Task description: Please give only the number of lines in the listing below that contain "layers".

——————————

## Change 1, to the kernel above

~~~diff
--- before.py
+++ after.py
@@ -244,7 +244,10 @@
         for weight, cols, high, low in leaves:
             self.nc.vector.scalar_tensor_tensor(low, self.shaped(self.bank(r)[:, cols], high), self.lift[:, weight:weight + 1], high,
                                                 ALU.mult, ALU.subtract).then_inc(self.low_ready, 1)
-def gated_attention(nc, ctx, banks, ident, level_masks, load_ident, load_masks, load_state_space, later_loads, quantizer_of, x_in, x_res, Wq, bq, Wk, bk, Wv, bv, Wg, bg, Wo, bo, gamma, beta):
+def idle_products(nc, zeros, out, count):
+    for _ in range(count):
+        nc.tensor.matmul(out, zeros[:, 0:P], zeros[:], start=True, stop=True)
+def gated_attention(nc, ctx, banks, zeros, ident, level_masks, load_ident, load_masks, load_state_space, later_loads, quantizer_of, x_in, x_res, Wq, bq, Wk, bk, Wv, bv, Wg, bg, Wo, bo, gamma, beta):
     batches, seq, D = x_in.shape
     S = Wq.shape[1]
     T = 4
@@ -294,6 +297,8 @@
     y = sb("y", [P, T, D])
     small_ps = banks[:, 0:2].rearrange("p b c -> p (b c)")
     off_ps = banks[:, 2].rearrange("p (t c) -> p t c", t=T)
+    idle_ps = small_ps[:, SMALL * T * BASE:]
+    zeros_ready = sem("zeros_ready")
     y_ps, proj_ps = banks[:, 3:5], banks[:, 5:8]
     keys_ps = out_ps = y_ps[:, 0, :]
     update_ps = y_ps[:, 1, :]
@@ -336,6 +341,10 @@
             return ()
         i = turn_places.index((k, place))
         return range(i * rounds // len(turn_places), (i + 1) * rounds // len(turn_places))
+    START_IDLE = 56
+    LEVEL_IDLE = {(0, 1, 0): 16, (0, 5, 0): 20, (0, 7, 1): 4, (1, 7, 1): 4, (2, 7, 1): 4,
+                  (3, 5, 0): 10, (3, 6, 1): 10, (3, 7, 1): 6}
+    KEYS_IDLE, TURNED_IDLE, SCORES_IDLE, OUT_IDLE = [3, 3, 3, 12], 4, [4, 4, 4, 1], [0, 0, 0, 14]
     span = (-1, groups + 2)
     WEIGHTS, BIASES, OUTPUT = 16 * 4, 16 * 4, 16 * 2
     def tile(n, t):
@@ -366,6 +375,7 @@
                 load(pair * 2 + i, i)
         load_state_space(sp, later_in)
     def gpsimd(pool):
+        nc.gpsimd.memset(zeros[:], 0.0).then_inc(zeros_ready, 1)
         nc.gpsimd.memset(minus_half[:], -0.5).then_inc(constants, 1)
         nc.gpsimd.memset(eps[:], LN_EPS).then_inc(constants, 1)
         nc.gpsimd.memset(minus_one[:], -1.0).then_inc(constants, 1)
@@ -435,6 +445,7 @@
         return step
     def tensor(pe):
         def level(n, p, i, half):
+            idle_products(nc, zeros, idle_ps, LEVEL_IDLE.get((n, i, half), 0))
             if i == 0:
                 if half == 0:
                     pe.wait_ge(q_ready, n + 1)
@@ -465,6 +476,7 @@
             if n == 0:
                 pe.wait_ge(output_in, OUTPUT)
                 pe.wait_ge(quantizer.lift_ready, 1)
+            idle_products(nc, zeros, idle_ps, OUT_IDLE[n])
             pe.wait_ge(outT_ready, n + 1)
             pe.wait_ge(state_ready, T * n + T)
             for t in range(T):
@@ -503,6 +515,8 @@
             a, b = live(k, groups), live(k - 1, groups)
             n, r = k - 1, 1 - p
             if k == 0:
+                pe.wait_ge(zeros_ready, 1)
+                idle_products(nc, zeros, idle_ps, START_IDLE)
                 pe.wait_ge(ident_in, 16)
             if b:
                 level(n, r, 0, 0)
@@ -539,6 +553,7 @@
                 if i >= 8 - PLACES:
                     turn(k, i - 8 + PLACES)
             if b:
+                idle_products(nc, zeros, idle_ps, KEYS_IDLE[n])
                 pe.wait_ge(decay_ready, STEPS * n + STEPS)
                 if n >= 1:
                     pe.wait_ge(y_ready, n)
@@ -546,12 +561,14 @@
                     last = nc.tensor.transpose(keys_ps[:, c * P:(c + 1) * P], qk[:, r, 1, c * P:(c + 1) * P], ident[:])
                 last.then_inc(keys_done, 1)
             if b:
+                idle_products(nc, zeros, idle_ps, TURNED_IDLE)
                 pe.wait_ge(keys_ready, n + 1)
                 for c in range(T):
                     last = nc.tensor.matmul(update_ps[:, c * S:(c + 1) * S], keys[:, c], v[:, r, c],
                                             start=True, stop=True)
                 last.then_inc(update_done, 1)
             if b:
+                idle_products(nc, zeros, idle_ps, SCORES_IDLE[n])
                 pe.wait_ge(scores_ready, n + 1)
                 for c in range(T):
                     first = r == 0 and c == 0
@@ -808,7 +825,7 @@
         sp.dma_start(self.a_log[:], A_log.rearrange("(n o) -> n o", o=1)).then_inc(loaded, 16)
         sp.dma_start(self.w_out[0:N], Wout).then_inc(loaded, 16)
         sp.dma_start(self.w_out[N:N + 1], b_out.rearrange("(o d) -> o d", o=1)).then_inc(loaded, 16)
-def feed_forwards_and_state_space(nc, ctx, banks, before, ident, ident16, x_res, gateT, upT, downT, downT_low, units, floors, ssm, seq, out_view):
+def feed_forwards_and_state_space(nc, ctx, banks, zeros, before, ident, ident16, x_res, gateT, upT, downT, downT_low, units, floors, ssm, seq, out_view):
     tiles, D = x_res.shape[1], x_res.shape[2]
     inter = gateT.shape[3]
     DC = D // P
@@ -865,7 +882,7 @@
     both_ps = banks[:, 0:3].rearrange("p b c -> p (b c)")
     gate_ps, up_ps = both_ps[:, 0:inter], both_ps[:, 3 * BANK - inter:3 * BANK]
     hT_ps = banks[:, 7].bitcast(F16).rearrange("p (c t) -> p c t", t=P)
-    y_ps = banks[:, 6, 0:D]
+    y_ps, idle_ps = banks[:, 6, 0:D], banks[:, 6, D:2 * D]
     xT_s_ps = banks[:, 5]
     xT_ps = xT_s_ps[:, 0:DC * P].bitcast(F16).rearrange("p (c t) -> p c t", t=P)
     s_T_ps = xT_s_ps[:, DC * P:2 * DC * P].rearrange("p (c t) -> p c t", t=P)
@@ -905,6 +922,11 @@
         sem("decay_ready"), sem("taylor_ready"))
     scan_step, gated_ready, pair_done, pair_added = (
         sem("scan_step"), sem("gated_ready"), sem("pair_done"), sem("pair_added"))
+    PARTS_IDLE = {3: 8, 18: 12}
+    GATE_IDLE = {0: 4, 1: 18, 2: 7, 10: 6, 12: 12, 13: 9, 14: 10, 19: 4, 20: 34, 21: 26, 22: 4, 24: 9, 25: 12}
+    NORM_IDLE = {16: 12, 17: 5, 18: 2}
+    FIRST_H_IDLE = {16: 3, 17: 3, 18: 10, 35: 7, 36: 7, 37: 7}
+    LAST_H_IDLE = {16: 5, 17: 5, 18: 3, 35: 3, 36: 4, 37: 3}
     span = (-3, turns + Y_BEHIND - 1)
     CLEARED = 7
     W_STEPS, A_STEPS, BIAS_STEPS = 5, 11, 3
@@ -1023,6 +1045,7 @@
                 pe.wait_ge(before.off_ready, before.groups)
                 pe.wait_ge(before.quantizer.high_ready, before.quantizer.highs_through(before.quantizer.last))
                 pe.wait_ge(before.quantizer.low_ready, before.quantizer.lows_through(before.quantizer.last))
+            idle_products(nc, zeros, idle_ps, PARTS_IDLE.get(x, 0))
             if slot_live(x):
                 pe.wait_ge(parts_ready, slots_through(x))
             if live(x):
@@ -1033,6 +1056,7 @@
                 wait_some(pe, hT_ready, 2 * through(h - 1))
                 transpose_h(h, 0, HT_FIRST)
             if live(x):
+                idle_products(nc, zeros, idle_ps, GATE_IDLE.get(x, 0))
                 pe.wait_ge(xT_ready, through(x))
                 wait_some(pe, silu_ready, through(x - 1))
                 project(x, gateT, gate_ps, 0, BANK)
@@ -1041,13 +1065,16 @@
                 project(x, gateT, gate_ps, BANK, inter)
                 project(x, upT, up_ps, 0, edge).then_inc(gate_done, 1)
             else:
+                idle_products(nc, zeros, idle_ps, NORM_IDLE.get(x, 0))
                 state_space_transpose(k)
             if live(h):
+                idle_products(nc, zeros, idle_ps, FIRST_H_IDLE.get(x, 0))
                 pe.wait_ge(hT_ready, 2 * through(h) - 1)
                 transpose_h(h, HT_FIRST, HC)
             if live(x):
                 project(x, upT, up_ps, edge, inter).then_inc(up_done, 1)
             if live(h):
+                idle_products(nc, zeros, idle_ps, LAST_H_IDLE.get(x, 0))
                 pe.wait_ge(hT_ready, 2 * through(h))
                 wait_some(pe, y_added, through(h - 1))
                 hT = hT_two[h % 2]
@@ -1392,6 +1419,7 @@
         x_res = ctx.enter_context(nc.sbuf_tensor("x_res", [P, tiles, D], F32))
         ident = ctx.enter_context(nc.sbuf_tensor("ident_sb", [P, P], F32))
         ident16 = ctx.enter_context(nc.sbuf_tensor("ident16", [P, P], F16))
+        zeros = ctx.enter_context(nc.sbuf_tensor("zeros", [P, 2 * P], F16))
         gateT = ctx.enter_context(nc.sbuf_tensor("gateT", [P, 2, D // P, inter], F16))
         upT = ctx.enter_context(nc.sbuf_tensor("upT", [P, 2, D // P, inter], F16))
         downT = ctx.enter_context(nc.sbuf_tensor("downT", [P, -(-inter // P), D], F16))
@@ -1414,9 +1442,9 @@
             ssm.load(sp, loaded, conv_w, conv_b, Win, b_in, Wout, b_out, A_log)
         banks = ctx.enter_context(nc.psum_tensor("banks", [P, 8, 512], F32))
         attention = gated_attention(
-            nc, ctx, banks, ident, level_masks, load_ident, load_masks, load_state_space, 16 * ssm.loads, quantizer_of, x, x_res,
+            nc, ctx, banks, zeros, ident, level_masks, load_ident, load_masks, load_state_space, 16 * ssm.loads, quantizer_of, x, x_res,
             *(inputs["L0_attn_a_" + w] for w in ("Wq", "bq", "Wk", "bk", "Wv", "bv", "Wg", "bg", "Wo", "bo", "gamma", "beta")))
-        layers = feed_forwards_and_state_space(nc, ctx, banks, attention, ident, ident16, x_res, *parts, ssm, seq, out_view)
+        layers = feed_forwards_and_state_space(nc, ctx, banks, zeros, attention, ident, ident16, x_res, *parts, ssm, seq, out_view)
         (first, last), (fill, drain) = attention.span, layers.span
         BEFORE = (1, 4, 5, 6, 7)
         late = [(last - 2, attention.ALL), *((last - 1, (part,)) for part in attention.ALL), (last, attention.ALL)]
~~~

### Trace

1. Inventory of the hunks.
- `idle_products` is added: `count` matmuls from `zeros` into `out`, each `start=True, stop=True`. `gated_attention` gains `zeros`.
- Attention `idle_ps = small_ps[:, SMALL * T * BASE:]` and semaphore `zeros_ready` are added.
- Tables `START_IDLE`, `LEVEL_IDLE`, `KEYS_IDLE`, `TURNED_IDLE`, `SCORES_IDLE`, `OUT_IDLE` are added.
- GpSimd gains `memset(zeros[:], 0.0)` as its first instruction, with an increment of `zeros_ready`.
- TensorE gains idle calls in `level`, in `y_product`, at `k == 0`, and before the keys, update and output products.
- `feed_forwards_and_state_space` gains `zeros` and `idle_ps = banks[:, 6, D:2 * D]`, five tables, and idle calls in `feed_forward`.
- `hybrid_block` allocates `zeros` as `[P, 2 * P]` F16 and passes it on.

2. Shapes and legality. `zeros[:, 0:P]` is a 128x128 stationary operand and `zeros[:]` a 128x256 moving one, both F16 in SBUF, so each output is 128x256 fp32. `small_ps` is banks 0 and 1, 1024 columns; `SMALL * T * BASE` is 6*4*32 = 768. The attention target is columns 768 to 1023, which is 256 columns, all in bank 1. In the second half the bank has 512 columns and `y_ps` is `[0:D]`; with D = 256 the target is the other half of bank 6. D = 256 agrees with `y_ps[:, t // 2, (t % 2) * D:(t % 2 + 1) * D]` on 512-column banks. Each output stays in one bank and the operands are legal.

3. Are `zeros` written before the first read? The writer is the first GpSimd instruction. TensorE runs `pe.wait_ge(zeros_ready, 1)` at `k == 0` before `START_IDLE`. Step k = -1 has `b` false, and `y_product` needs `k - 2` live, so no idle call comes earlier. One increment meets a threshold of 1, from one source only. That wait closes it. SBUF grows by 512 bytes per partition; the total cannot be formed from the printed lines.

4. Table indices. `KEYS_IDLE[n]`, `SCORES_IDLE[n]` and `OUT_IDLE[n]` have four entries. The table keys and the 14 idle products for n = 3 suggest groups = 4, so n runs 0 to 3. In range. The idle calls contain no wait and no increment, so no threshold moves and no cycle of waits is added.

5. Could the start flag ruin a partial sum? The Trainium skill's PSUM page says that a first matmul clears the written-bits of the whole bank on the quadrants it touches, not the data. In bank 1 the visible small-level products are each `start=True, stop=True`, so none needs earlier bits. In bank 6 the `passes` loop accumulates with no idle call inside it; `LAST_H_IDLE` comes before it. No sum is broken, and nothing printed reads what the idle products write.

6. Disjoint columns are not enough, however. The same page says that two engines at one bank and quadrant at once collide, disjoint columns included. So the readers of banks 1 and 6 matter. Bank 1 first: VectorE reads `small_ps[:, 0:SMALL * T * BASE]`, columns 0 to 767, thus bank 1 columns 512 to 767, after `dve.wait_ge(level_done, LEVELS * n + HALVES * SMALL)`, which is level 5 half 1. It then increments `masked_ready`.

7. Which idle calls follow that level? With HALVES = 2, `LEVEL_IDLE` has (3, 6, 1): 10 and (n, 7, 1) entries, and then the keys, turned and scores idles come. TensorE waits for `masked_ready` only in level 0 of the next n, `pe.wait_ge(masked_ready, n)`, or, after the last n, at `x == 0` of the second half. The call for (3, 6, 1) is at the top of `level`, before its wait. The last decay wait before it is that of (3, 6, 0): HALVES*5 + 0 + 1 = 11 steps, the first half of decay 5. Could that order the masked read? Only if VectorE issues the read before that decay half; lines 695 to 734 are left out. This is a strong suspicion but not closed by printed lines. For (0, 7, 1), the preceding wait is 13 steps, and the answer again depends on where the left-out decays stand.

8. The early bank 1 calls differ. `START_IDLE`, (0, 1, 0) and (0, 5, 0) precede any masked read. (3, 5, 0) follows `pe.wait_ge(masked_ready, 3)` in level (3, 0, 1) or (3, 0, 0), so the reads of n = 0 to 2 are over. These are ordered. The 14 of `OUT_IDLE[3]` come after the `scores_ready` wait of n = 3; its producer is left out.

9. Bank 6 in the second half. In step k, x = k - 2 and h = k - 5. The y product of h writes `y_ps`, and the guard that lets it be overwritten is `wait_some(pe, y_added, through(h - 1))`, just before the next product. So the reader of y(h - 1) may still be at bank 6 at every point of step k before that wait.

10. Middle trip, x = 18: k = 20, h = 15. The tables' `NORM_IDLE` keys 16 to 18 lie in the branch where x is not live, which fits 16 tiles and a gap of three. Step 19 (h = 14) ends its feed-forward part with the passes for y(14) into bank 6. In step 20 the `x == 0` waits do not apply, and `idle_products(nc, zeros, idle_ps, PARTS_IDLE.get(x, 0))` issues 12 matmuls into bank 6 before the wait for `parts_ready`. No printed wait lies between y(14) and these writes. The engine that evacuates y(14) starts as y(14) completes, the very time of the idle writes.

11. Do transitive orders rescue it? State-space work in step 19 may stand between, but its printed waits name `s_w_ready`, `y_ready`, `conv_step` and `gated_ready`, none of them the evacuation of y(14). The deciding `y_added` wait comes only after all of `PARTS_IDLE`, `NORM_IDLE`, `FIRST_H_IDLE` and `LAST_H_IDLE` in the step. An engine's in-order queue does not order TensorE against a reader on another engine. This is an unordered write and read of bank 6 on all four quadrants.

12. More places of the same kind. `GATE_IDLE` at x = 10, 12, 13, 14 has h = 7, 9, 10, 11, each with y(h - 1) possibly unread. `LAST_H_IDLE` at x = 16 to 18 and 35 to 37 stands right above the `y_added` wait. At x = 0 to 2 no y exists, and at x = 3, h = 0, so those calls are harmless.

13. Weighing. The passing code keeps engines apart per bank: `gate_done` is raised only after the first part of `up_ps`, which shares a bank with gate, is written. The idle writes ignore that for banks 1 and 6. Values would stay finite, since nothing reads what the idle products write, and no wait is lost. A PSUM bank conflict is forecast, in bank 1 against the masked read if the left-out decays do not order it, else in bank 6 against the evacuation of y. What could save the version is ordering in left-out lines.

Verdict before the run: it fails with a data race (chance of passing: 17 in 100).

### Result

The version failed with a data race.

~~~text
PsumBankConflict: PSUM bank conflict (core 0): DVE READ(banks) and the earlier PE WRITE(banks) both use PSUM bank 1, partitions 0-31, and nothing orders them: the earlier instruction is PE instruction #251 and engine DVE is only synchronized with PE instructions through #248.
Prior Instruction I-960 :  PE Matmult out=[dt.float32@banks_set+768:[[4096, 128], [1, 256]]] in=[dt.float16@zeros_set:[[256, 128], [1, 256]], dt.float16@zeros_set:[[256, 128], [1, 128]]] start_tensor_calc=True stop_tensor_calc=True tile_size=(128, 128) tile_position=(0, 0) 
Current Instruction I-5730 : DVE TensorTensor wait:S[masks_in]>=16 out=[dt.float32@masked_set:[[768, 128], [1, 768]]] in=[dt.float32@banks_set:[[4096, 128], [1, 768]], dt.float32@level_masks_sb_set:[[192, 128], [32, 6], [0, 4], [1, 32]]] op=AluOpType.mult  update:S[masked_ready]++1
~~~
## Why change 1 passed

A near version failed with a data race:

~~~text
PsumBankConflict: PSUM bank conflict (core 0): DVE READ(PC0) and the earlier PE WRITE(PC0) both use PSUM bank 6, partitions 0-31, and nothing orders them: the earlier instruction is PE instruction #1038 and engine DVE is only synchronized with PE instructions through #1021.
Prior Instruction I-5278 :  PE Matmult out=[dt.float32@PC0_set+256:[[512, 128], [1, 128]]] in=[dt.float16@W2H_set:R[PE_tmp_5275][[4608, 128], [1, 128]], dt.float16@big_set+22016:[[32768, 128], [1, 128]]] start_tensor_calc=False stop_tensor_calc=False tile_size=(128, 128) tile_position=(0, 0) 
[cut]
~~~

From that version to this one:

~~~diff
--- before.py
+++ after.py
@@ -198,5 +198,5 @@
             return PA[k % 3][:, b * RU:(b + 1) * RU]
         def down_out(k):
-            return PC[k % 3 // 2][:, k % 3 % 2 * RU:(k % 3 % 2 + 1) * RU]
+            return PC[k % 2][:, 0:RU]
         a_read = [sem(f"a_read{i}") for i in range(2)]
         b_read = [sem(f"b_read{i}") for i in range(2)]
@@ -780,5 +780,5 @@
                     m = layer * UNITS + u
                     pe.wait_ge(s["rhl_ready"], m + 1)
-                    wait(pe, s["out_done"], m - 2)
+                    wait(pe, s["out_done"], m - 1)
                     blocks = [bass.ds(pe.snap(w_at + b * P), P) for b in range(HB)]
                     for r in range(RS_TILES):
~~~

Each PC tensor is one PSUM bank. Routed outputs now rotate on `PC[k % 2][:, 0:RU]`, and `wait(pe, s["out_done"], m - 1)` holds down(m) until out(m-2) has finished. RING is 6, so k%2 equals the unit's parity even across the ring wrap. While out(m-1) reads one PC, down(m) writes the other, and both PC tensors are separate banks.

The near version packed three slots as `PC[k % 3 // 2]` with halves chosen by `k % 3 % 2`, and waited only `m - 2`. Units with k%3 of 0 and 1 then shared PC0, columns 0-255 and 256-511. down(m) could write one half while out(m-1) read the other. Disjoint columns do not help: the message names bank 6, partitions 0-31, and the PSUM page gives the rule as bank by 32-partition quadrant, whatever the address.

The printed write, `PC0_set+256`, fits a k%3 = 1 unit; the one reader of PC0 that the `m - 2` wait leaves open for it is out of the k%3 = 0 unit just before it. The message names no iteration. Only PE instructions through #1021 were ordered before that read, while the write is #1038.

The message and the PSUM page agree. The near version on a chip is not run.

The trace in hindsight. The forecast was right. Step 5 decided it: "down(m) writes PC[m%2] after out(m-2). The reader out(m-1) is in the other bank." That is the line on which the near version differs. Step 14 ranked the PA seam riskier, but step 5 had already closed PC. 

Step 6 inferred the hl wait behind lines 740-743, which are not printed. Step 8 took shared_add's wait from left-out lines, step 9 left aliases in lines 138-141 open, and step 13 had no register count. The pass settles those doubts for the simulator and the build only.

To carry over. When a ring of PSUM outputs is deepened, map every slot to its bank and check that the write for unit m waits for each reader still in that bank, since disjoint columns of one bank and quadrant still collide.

——————————

Your response: 3